I have had one of those weeks. We all have them. It is one of those times that you question everything you are doing and wonder if it is really the right thing. After being close to tears on Wednesday, my husband, ever so politely, reminded me to take the advice I give people all the time. In one of the homeschooling talks I give, I tell mothers that their days are only going to be as good as they make them. When we are lazy as their teachers, more then likely our days are going to be pretty nasty. I know this and I think that is why I get so frustrated. I just get upset with myself and then take it out on them. I started the week sick and then just could not get my groove on. The fact that my two oldest are on complete opposite ends of the spectrum on what works for them does not help. I can put one on auto-pilot and get through days like this. The other, not so much. Things quickly deteriorate with this child when I cannot devote major time to watching this child's back and making sure things are getting done. So, how did the week end? It ended with me revamping and starting over. I have to remind myself everyday that tomorrow is a new day and I have chance to reclaim our homeschool. But, man, am I glad it is FRIDAY!!

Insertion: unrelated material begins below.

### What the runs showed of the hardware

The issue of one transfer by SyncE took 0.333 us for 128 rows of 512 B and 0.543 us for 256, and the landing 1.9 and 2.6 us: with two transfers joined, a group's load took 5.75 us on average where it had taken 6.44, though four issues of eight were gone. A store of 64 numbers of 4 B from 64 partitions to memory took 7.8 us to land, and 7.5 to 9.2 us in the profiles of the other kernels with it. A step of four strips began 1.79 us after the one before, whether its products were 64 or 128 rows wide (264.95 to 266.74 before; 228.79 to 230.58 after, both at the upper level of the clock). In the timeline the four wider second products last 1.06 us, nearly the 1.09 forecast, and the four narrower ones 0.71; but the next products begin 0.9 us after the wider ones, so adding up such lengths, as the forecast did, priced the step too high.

Thursday, September 17, 2009

Mashed Potatoes Anyone?

Did you know the bathroom sink makes a great mixing bowl? Walked into the bathroom to find an entire box of instant mashed potatoes dumped out and mixed with water. They were actually just the right consistency. He said he was making dinner. I'll let you guess which he that would be.

Monday, September 7, 2009

And We're Off

It all comes down tomorrow. We started school last week. But, I like the slow start. We have our big annual breakfast out and then we do 2 or 3 subjects and try to get on a better schedule. Tomorrow we will do it ALL. It's funny. A month ago I so did not want to even think about school. But, now I am ready for some structure. A former pastor's wife of ours used to say the reason the end of pregnancy was so hard, was so we would not be afraid of labor. Tonight I am thinking the reason the kids go crazy with very little structure is so I will not be afraid of the daily schedule with something scheduled into every minute of the day. Ladies, I am not afraid and I even am looking forward to tomorrow! How are your school days going?